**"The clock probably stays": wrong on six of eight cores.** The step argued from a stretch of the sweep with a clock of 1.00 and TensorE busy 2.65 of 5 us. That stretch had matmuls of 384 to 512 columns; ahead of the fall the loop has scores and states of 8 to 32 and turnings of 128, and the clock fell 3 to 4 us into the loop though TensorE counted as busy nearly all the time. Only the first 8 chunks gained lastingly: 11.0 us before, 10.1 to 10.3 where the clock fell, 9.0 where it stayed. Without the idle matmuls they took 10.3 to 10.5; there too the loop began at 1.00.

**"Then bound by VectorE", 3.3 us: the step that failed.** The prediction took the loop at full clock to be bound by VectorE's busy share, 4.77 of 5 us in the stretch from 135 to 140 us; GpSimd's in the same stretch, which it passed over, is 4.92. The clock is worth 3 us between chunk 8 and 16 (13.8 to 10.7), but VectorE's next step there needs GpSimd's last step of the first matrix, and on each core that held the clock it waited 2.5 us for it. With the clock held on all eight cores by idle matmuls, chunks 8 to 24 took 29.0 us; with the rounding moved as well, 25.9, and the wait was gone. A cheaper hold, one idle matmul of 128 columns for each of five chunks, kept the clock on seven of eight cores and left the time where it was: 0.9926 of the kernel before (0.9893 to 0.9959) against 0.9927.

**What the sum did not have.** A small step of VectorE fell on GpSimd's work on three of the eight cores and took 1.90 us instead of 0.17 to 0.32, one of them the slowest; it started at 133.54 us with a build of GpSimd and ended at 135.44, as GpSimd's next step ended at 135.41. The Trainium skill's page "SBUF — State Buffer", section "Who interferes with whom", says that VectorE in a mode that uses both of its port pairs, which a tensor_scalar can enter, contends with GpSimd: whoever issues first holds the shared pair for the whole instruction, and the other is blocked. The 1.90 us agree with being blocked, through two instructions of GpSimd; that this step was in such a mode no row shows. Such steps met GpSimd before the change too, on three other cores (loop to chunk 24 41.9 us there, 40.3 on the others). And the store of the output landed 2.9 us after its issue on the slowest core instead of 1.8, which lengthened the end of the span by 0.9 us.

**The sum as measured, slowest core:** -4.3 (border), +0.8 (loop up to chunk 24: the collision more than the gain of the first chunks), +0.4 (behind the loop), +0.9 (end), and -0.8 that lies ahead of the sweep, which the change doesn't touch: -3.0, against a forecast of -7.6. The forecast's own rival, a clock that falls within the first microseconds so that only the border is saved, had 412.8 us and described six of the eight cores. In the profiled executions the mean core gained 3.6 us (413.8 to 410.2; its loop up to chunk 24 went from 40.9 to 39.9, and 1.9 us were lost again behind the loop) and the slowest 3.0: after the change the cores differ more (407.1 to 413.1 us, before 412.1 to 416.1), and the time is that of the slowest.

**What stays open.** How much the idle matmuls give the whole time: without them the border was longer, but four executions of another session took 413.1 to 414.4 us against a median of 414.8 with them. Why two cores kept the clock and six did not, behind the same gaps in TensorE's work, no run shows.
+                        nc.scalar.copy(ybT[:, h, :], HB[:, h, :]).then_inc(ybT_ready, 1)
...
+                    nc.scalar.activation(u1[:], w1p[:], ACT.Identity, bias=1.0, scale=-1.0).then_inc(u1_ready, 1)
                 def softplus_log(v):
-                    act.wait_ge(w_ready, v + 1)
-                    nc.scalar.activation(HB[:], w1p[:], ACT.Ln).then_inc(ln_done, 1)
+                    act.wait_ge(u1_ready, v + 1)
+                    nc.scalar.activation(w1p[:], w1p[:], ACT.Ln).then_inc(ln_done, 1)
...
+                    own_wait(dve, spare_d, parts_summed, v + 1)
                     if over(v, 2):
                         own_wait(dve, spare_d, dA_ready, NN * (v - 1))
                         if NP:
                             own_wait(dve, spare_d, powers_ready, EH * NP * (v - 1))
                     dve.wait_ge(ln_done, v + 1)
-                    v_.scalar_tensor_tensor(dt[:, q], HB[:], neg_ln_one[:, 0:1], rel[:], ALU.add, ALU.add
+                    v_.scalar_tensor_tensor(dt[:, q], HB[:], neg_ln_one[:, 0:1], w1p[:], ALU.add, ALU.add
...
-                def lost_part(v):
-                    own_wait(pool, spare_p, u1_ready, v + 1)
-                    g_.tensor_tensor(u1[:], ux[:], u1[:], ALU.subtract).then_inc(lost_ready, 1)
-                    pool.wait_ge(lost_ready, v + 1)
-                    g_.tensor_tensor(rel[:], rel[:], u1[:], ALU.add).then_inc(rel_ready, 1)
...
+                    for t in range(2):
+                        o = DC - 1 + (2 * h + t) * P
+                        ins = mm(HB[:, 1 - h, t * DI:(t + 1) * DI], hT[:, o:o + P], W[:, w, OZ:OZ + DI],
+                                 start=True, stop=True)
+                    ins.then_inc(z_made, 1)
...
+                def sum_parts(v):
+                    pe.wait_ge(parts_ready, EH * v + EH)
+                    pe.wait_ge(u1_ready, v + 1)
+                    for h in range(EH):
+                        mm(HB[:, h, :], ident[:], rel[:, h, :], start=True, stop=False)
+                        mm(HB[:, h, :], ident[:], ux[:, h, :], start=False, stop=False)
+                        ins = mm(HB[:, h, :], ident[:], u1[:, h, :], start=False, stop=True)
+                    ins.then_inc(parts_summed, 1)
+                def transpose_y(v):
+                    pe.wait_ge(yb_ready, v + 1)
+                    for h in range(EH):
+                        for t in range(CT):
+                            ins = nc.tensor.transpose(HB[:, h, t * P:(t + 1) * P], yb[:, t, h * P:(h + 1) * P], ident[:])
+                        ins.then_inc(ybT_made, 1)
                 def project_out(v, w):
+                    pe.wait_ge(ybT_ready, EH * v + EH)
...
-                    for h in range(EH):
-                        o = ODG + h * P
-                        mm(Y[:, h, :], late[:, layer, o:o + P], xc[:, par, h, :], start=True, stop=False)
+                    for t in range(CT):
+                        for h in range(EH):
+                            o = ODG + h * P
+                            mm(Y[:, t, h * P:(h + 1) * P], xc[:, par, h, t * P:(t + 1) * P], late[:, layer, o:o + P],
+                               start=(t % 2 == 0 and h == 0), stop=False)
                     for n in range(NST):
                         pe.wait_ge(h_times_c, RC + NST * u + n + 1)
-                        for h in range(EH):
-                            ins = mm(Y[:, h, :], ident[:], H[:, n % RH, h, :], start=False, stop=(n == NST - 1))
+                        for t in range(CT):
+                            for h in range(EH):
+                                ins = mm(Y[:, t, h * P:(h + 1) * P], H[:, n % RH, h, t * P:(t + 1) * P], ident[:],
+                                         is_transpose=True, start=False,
------------------------------------------------
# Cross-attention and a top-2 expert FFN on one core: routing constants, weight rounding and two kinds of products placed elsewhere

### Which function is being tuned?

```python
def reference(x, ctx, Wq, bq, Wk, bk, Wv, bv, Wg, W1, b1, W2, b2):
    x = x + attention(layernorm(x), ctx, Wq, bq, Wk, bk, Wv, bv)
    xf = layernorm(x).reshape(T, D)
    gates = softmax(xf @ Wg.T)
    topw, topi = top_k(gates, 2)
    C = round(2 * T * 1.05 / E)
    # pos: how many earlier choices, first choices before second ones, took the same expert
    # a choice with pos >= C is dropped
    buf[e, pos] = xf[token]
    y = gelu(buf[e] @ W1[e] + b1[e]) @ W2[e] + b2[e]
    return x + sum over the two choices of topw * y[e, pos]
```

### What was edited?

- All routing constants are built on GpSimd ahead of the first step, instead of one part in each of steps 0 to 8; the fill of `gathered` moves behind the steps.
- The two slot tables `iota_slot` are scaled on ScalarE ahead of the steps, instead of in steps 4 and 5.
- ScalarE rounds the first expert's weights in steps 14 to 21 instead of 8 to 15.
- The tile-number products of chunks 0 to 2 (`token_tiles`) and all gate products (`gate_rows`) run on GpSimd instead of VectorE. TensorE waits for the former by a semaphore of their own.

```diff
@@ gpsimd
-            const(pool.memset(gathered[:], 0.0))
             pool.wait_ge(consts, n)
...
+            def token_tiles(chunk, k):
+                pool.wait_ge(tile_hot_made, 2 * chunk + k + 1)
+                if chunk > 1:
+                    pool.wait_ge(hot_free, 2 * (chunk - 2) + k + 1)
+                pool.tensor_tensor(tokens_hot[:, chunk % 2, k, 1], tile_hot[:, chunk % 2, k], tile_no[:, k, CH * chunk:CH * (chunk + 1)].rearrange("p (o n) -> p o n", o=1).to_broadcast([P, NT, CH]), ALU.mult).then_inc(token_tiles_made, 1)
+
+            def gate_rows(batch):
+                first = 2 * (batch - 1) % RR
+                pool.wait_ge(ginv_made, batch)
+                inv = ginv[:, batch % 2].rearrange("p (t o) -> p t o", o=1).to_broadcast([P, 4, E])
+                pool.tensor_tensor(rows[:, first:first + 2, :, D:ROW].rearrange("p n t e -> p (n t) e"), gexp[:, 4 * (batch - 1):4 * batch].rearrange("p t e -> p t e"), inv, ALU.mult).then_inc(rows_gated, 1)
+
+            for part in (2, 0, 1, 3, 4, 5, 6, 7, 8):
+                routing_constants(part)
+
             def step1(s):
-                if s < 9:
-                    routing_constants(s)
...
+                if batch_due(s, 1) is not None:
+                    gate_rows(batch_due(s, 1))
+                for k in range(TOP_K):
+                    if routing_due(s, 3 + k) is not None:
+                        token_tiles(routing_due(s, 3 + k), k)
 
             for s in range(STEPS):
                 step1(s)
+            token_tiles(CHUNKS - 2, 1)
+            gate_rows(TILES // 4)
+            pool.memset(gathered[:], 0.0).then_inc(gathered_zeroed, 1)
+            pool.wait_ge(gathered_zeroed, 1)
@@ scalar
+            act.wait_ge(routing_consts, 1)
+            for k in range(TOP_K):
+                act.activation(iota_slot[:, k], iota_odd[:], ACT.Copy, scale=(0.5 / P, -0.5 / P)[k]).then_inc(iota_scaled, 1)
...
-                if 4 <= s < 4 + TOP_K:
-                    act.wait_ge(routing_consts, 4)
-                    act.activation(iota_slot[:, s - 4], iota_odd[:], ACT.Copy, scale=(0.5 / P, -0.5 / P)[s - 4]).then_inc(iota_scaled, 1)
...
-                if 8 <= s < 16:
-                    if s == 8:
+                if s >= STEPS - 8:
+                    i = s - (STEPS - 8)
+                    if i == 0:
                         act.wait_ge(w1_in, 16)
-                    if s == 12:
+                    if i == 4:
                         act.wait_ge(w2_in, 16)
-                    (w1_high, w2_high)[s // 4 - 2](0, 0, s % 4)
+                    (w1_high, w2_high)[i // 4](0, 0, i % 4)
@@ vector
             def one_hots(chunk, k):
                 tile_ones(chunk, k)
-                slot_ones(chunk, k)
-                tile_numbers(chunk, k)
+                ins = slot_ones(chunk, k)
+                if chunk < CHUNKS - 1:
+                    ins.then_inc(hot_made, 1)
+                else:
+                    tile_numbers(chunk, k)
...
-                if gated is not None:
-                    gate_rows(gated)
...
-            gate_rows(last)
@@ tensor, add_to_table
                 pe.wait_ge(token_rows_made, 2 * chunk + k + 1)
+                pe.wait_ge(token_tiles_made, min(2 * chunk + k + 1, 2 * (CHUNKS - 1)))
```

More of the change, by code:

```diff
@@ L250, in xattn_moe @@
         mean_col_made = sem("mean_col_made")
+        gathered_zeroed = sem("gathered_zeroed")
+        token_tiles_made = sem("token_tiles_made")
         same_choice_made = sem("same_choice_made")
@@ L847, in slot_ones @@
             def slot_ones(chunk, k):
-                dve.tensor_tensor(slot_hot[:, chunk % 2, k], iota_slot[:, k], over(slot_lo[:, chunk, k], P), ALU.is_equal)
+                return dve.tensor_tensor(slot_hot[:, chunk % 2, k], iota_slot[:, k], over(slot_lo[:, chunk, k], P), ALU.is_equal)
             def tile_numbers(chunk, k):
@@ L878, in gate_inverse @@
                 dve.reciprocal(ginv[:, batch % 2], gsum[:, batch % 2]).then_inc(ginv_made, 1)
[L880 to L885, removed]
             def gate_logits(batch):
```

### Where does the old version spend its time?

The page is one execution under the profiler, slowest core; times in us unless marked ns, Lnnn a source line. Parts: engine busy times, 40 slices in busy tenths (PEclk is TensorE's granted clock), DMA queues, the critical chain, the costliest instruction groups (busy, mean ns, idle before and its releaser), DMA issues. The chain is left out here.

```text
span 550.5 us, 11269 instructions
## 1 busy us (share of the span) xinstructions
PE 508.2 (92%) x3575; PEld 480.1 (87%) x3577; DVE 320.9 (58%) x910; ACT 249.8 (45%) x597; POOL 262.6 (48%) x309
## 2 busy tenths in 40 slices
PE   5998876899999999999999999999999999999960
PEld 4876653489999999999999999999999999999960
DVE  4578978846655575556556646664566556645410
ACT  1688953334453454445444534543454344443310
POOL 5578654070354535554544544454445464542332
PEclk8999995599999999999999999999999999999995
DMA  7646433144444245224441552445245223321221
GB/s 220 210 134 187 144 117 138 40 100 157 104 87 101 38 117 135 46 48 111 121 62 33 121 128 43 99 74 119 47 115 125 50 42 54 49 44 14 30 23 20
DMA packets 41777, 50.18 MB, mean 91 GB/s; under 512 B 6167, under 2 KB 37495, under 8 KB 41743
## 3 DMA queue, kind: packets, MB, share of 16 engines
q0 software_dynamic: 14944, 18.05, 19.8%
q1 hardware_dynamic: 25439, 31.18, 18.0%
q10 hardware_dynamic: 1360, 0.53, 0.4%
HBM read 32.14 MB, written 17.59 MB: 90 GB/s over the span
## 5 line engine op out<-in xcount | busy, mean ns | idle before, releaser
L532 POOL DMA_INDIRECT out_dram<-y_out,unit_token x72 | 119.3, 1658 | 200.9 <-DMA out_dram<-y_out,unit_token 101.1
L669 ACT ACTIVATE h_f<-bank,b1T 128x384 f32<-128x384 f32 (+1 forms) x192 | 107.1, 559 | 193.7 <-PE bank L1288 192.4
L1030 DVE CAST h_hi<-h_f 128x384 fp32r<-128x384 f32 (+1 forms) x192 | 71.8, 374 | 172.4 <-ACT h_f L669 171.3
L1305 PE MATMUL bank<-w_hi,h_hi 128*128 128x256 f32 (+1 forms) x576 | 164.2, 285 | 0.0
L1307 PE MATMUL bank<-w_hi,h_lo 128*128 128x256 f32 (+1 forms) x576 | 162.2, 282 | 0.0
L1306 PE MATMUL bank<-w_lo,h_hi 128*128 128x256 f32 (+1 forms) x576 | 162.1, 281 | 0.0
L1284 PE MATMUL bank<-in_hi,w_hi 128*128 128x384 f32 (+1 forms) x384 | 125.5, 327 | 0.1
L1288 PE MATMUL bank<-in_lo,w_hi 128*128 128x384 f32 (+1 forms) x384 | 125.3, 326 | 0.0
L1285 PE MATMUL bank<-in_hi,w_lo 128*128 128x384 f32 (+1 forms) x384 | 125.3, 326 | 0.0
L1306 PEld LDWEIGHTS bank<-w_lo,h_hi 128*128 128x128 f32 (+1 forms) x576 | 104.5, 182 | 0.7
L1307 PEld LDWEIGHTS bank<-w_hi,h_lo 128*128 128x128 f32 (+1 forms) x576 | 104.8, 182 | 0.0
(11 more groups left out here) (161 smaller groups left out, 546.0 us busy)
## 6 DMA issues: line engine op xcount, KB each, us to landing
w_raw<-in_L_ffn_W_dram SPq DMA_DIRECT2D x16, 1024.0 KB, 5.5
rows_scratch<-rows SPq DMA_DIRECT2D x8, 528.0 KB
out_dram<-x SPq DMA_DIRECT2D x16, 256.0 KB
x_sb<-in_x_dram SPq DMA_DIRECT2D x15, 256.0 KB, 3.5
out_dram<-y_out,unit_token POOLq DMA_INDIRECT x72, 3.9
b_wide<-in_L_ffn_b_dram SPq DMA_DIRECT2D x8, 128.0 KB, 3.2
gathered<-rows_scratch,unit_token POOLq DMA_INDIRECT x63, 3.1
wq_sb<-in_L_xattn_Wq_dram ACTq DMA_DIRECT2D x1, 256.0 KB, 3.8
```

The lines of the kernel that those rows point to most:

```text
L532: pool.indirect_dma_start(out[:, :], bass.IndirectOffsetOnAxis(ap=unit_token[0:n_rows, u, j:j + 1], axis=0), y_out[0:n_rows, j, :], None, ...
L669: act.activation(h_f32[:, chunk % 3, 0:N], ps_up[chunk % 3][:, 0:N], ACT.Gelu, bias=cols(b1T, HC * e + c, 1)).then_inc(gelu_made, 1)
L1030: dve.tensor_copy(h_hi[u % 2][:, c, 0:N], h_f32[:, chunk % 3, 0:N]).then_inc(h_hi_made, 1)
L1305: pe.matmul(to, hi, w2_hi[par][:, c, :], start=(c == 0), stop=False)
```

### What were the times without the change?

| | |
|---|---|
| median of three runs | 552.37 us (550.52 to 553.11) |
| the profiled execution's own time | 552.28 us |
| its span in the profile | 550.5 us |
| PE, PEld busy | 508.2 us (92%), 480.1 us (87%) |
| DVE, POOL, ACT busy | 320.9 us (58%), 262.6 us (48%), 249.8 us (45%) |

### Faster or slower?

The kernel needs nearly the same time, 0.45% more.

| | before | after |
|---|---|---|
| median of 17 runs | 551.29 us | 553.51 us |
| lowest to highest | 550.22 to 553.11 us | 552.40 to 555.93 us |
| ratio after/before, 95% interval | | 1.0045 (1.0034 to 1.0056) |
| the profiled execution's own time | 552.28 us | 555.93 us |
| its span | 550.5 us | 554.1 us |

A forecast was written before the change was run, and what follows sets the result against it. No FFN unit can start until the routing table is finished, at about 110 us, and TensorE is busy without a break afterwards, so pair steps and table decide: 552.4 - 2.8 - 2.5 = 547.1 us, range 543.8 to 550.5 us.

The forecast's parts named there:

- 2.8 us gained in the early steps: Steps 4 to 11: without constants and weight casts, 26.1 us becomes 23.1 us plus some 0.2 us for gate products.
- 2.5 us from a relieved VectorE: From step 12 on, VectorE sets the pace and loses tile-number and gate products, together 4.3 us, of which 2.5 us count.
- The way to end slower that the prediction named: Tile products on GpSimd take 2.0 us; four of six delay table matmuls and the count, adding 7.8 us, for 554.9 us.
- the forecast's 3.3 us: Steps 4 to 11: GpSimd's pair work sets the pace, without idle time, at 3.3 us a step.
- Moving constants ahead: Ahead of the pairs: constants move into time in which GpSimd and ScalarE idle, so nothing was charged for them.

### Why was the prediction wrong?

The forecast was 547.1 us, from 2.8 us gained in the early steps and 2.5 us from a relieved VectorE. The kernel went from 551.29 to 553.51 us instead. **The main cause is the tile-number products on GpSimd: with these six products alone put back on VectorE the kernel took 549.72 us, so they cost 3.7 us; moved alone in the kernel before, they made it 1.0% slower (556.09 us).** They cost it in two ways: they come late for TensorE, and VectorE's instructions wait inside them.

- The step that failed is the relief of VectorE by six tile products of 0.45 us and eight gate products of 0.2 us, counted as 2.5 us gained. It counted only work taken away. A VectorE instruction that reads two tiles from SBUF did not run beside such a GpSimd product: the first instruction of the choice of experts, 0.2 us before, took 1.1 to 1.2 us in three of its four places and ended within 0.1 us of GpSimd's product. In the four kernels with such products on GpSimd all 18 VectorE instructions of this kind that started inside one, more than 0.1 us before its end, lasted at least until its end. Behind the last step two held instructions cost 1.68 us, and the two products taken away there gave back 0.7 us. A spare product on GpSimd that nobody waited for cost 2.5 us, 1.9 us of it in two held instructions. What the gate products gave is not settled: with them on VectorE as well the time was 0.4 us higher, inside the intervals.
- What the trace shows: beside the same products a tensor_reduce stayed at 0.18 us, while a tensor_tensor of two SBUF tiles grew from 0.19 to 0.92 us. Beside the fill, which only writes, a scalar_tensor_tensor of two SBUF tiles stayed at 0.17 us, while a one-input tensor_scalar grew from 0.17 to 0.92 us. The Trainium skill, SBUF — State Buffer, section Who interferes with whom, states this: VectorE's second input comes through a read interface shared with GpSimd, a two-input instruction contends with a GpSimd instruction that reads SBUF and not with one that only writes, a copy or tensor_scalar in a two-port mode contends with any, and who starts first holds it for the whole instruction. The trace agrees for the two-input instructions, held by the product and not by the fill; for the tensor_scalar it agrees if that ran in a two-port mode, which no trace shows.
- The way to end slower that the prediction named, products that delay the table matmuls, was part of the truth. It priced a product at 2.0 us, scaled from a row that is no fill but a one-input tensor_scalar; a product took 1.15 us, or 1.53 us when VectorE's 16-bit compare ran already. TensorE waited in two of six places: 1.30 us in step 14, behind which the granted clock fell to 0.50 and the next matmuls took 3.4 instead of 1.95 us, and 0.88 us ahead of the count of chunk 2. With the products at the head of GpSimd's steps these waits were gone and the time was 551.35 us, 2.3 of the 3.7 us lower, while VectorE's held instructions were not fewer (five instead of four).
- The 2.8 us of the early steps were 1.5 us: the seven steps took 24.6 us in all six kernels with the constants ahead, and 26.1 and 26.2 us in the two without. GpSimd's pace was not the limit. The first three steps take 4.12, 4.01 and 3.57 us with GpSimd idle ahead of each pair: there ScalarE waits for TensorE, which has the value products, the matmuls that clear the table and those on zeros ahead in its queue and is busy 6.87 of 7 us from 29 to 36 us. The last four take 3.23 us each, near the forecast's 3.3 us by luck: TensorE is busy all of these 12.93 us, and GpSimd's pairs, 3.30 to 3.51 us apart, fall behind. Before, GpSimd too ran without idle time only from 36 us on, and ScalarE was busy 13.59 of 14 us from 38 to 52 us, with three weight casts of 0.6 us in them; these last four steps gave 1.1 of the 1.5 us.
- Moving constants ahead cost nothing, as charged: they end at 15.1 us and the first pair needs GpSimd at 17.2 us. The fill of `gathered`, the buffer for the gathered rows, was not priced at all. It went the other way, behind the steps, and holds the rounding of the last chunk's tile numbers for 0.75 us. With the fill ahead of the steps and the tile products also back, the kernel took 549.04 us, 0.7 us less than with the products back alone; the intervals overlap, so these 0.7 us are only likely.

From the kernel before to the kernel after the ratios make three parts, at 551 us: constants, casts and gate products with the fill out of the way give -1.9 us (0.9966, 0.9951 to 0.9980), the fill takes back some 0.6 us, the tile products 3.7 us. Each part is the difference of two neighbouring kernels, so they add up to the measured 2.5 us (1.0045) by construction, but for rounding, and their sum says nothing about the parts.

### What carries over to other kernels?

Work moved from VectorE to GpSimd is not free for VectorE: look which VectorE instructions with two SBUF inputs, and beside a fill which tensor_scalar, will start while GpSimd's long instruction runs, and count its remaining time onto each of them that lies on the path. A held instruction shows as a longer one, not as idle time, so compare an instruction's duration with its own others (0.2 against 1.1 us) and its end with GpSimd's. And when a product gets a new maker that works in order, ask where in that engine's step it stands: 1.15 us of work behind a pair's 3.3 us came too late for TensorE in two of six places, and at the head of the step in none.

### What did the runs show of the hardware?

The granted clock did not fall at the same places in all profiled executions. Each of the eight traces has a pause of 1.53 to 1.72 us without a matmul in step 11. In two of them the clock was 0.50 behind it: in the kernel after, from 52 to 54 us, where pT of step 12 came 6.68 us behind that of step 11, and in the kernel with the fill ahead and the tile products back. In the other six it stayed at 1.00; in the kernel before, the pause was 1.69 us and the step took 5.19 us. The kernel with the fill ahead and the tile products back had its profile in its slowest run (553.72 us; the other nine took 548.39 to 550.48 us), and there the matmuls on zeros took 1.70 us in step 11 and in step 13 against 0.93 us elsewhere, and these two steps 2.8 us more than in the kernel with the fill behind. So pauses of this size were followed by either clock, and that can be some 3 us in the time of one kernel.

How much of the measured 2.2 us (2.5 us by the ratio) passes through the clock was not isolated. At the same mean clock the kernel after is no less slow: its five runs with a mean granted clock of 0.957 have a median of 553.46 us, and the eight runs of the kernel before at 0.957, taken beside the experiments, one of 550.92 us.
------------------------------------------------
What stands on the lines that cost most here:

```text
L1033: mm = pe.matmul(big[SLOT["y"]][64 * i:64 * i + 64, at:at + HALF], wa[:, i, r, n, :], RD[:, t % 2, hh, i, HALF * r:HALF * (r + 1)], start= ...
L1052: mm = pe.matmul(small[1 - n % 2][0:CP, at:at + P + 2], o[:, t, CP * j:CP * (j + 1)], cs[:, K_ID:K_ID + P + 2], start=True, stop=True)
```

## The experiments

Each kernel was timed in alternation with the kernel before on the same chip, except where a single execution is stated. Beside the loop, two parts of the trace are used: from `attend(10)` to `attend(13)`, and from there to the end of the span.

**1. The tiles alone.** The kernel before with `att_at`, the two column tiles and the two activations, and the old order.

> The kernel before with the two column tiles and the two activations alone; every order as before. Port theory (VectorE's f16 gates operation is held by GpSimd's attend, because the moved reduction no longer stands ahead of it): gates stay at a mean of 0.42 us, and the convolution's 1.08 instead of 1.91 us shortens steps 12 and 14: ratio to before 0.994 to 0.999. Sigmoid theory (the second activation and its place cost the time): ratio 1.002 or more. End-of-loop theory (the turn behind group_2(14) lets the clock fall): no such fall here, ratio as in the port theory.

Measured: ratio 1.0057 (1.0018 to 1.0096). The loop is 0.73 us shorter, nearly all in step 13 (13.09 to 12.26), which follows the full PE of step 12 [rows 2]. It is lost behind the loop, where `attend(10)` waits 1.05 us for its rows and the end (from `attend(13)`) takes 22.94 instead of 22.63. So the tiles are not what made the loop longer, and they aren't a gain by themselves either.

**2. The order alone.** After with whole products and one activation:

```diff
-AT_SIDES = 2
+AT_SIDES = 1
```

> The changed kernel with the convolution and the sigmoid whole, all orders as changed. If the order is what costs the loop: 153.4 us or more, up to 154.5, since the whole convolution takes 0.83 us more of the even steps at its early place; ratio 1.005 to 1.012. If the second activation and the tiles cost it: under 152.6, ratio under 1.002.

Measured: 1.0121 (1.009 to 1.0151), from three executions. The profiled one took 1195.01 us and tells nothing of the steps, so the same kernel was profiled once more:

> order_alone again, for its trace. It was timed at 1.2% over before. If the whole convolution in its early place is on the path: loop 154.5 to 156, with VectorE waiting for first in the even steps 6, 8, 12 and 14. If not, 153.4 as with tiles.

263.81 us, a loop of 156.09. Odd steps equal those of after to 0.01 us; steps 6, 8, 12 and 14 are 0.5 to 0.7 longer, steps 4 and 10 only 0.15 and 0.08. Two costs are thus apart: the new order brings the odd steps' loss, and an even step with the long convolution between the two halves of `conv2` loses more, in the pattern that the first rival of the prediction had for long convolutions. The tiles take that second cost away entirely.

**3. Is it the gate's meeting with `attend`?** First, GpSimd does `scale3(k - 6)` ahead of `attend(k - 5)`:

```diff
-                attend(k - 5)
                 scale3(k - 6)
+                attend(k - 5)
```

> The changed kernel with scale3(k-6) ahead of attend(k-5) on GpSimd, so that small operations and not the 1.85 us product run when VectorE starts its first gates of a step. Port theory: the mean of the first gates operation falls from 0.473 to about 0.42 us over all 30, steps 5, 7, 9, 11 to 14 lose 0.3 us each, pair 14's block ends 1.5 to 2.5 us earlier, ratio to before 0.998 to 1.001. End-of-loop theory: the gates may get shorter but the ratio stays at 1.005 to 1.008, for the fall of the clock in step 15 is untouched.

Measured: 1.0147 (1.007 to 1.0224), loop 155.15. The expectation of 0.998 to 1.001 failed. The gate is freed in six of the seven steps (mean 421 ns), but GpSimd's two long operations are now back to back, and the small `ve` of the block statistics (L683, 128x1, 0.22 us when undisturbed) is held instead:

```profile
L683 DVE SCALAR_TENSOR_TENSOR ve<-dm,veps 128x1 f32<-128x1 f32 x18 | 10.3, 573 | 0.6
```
------------------------------------------------
§ **EXERCISE INSTRUCTIONS**: Looking at the entries above, how many lines contain the word "median"? Answer with the number alone.

§ **TASK RESPONSE**: 4